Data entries

════════

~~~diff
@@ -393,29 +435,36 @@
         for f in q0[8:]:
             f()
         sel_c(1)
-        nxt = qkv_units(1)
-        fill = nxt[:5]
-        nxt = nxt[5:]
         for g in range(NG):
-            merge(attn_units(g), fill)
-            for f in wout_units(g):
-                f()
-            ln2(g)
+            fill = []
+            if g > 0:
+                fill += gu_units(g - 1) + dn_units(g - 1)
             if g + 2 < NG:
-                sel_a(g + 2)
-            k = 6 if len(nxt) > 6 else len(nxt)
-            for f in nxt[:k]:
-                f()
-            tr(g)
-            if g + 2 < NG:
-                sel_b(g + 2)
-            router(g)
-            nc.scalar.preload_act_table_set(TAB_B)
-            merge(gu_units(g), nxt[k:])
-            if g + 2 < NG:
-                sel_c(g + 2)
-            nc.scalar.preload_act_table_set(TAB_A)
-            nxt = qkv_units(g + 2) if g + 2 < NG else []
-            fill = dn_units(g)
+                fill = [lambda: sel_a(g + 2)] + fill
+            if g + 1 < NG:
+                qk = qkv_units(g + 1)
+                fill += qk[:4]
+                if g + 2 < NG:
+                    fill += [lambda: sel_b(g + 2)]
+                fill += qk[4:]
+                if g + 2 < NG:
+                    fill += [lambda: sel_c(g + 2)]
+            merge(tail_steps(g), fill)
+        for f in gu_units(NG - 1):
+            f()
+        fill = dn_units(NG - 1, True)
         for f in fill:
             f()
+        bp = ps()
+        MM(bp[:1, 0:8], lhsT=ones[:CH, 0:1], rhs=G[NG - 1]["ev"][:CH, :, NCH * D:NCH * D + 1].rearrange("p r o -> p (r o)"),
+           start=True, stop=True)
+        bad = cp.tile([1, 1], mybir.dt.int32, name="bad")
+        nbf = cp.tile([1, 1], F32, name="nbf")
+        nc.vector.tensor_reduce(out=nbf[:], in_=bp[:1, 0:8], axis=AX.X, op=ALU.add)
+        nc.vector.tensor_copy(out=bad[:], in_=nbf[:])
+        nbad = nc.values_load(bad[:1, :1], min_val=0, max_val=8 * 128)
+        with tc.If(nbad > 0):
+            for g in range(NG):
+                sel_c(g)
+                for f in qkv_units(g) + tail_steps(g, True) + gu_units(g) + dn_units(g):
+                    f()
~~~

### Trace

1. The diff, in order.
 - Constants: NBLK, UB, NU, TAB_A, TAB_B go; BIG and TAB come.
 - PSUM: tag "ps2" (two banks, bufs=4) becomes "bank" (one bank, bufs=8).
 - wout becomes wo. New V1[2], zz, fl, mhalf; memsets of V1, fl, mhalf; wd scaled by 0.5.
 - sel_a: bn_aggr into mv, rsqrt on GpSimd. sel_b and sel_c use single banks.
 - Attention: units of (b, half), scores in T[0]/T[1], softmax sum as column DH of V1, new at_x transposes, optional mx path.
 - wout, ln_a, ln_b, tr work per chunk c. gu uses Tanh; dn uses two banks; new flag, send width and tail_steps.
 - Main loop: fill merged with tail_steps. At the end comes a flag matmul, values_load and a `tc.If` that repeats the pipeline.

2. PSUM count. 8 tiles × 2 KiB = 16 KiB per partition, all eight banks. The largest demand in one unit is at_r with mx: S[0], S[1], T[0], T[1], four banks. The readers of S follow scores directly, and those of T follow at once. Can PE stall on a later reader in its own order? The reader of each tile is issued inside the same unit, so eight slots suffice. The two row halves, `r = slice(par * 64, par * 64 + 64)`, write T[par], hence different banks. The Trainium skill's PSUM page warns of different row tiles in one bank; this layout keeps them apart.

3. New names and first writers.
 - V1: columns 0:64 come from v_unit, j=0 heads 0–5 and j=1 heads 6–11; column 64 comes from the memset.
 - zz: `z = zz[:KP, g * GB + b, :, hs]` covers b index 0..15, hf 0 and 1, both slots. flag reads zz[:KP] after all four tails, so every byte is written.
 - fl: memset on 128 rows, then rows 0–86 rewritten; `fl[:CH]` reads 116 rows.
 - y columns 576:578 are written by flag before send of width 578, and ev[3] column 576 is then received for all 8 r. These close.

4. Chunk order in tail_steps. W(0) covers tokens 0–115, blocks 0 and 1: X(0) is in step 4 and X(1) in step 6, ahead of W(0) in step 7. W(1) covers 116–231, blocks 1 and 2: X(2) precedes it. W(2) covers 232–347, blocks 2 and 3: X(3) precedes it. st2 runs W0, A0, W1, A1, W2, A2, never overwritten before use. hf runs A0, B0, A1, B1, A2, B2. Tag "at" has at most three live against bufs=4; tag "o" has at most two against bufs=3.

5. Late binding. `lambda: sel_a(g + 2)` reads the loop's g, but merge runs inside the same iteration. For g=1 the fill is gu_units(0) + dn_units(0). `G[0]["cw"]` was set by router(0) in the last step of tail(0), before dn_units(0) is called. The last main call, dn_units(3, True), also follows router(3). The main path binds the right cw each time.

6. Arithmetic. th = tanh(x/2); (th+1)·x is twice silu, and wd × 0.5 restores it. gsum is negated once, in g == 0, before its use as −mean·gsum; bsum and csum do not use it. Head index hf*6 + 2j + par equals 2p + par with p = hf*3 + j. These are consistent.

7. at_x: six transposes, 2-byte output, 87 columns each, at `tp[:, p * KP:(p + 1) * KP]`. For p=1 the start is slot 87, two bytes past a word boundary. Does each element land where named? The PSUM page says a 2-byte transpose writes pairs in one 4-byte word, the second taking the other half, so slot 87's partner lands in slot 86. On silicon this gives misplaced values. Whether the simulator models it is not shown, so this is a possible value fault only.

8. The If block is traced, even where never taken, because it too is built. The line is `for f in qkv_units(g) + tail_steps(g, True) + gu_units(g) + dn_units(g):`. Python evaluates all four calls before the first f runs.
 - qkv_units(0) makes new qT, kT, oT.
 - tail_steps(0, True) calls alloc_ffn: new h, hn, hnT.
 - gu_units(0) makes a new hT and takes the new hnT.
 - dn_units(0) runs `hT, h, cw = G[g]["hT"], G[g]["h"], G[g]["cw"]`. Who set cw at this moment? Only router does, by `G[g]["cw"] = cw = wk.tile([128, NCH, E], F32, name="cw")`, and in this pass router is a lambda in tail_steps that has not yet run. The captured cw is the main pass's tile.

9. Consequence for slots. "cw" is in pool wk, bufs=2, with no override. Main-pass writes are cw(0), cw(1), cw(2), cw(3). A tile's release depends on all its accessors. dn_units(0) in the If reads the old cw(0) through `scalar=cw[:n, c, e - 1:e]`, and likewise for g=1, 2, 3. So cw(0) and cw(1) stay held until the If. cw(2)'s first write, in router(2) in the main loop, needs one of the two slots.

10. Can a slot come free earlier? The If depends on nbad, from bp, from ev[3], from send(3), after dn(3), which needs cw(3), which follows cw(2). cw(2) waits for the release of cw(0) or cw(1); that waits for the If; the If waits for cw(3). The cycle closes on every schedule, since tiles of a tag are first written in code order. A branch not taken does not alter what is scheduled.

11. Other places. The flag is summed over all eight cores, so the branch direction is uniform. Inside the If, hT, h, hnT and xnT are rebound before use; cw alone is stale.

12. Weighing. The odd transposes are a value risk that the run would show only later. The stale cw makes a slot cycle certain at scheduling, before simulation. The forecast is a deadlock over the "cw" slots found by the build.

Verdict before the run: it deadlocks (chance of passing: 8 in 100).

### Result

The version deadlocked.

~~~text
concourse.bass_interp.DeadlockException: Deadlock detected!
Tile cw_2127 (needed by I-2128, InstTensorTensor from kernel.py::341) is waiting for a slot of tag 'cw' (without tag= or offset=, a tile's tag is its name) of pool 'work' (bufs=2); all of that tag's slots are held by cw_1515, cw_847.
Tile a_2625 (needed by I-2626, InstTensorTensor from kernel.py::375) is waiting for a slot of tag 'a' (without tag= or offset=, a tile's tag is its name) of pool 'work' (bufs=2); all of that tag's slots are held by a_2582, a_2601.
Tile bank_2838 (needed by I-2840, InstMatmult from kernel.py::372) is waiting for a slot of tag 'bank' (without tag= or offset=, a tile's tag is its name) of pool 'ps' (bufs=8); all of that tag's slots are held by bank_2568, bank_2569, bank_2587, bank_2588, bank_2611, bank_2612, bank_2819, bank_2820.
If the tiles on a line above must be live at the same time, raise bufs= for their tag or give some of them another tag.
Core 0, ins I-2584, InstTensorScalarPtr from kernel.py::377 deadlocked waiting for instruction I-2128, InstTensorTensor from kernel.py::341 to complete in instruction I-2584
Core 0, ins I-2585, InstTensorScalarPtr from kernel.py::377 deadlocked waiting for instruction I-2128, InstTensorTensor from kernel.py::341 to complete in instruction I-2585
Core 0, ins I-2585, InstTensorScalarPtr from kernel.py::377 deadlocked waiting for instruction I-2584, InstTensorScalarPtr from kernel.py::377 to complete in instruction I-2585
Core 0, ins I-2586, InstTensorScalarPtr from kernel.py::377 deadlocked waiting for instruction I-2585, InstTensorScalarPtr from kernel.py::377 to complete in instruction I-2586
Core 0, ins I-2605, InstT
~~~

════════

Select every line of the records holding the string "then".

 - fl: memset on 128 rows, then rows 0–86 rewritten; `fl[:CH]` reads 116 rows.
 - y columns 576:578 are written by flag before send of width 578, and ev[3] column 576 is then received for all 8 r. These close.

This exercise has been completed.